In Haskell, object-oriented programming is hardly adopted. In my humble opinion, this is because:

* A lot of patterns used in other OOP languages can be replaced by other features of Haskell: polymorphism, first-class functions, ExistentialQuantification, etc.
* Scarce use cases: few projects need to encapsulate states while handling various operations.
* Potential disgust for OOP.

The Motivation
----

Still, occasionally, we need objects.

When a method is invoked, an object performs an action, potentially modifying its hidden state.
The important property here is that objects have the same type as long as the interface (i.e. set of operations) are the same, even if the type of their states are different. Thus objects are extensible in terms of entities: you can add a new entity without changing any data types. This is not possible with sum types.

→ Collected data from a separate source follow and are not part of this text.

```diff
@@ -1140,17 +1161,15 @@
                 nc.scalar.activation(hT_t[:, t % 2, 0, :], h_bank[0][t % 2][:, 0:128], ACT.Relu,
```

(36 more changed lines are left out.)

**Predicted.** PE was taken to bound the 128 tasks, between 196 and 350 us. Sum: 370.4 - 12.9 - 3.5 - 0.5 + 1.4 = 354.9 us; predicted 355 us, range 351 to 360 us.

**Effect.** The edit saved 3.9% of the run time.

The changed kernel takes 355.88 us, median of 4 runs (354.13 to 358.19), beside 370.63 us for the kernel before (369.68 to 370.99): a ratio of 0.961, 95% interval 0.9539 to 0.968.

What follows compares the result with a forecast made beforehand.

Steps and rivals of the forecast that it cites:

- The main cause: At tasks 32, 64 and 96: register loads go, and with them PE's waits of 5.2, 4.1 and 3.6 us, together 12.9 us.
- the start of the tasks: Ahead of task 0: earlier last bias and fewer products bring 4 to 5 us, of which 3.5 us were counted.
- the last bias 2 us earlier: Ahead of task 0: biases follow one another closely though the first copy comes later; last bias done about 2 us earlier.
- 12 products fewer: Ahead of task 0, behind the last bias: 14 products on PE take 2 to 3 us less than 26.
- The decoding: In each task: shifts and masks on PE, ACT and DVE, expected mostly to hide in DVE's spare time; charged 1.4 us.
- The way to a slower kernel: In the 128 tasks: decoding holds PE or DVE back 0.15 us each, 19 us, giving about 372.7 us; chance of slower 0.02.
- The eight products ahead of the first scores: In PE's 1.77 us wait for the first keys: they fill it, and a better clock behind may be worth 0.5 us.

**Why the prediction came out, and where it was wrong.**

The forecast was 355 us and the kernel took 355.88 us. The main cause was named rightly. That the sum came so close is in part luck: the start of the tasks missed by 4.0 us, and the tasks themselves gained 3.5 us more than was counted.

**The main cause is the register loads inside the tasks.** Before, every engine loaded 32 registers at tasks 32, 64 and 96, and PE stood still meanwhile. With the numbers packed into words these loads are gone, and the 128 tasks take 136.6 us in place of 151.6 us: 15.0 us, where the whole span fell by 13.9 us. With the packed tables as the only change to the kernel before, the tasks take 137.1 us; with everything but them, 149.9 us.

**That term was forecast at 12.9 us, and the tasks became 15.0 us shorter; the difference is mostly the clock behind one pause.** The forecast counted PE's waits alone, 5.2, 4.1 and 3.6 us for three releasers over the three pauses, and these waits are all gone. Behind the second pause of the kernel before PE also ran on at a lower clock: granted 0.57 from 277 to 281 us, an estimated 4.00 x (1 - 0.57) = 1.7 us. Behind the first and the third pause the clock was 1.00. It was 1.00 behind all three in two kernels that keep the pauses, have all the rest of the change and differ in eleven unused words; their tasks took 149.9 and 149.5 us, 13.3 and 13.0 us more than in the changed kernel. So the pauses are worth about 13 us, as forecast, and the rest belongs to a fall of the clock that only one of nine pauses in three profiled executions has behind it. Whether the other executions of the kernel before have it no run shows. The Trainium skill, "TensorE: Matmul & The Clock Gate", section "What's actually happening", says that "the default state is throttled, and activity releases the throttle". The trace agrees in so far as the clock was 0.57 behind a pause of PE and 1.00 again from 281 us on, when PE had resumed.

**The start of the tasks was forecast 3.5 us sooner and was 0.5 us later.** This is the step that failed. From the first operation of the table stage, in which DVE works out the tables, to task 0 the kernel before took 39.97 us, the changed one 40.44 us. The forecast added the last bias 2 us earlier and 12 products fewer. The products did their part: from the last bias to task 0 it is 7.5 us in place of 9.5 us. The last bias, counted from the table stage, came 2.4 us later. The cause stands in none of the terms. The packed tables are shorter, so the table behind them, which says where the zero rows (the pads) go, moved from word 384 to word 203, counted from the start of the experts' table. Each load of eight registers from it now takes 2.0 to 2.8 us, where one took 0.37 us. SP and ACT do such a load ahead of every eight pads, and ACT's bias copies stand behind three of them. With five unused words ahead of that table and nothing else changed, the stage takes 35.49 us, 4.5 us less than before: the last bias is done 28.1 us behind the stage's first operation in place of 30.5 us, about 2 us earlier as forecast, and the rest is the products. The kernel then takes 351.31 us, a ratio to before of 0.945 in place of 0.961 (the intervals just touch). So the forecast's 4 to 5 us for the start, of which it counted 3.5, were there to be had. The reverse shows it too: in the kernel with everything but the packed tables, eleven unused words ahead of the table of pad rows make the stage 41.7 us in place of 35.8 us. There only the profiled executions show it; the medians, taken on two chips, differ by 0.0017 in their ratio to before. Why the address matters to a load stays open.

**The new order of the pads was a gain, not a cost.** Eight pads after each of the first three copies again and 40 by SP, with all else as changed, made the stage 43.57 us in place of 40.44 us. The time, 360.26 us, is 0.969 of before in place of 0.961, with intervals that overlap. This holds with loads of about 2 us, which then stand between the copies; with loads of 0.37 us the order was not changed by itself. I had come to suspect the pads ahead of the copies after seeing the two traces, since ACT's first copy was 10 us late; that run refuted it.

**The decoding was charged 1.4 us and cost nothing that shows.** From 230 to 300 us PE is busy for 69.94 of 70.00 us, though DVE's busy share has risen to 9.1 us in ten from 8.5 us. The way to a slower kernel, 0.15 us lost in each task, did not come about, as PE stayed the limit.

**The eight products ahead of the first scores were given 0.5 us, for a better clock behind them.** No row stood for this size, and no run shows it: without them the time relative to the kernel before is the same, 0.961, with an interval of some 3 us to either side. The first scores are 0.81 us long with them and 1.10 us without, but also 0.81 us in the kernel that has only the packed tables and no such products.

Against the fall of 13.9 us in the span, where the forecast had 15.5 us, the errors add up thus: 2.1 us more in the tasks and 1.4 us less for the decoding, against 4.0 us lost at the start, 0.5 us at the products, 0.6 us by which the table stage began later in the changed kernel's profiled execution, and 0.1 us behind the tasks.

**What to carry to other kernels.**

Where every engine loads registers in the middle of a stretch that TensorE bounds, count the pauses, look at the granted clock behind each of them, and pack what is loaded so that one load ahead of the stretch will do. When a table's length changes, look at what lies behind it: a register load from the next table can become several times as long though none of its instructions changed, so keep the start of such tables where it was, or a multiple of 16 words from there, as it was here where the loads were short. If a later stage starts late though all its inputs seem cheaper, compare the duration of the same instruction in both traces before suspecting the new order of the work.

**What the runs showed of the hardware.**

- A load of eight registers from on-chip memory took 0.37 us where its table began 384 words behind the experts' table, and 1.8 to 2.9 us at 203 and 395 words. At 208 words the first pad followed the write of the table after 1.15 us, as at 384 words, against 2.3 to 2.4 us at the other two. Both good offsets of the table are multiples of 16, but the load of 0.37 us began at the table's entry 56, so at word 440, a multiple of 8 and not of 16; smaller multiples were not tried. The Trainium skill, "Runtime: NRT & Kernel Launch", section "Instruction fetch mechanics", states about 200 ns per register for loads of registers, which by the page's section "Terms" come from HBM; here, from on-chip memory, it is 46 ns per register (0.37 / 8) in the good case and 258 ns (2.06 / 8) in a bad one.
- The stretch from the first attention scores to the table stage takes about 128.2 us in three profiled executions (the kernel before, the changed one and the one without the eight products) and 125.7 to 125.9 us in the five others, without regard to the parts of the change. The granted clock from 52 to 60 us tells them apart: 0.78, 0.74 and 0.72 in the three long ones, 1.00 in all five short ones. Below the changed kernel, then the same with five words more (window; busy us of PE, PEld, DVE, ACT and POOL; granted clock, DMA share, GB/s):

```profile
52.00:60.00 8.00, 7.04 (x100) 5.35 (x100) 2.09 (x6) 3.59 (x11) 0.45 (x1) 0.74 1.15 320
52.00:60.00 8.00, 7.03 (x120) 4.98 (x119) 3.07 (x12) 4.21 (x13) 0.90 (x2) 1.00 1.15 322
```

A method takes 0 or more arguments, and returns a result. Some streaming libraries like `pipes` can express this kind of interactivity, but only when it has exactly one operation. One reasonable approach would be to represent an interface as a GADT. We call these constructors "messages".

```haskell
data Hello x where
  Hello :: Hello ()
  Increment :: Int -> Hello Int
```

We want to translate `Hello a` into `m a` where `m` is a monad, but `forall a. Hello a -> m a` isn't stateful unless `m` utilises some extra machinery to maintain the state.
If `m` is weaker than `ST` or `IO`, we can't use references. If `m` is a state monad, the state is not hidden.

Mealy machines
----

A Mealy machine is a state machine that produces an output for each input. Objects take messages and returns a result; behaves exactly like a Mealy machine.

In Haskell, mealy machines can be encoded as a recursive type:

```haskell
newtype Mealy a b = Mealy { runMealy :: a -> (b, Mealy a b) }
```

`a` and `b` are monomorphic, so no more than one method can be handled.

Polymorphosis
----

Comparing `forall a. Hello a -> m a` and `Mealy`, it seems possible to combine these two, using `Rank2Types`:

```haskell
newtype Object f g = Object { runObject :: forall x. f x -> g (x, Object f g) }
```

This `hello` object can handle messages maintaining the internal state.

```haskell
hello :: Int -> Object Hello IO
hello n = Object $ \case -- LambdaCase extension
  Increment m -> return (n, hello (n + m))
  Hello -> putStrLn "Hello" >> return ((), hello n)
```

You can put `Object`s into a container. `MVar` can be used to use them like other OOPLs

`newMVar` instantiates an object. We can define a method invocation operator:

```haskell
(.-) :: MVar (Object f IO) -> f a -> IO a
v .- f = do
  obj <- takeMVar v
  (a, obj') <- restore (runObject obj f >>= evaluate) `onException` putMVar v obj
  putMVar v obj'
  return a
```

In case of exception, it will reset to the original object. This prevents the state from getting inconsistent and it seems like an improvement over other OOP implementations.

```haskell
> v <- newMVar (hello 0)
> v .- Hello
Hello
> v .- Increment 1
0
> v .- Increment 42
1
```

It works as an instance indeed.

Composition!?
----

`Object`s are composable as well as functions are (not to be confused with "composition" in OOP sense!).

```haskell
(@>>@) :: Functor h => Object f g -> Object g h -> Object f h
Object m @>>@ Object n = Object $ fmap (\((x, m'), n') -> (x, m' @>>@ n')) . n . m
```

With an identity object `echo = Object $ \f -> (\x -> (x, echo)) <$> f :: Functor f => Object f f`, they form a category of interfaces where morphisms are objects (it's double-confusing because the objects, in categorical sense, are interfaces...).

I admit the object composition isn't so important.

Mortals
----
Unlike typical objects, this object encoding can die. It's simple: the effect it produces may fail.

```haskell
newtype Mortal f g a = Mortal { unMortal :: Object f (EitherT a g) }
```

Mortals form a monad: `return` dies immediately, and the bind reincarnates an object, passing the final result.

```haskell
instance Monad m => Monad (Mortal f m) where
  return a = mortal $ const $ left a
  {-# INLINE return #-}
  m >>= k = mortal $ \f -> lift (runEitherT $ runMortal m f) >>= \r -> case r of
    Left a -> runMortal (k a) f
    Right (x, m') -> return (x, m' >>= k)
```

In game programming, typically the manager has to maintain the collection of objects. The ability to die by oneself is quite useful.

Conclusion
----

Objects can be thought of as Mealy machines of effects, and their Haskell encoding is actually straightforward. This novel building block might be too strong to use everyday, but I'm pretty sure there are places where this abstraction fits well, like game programming.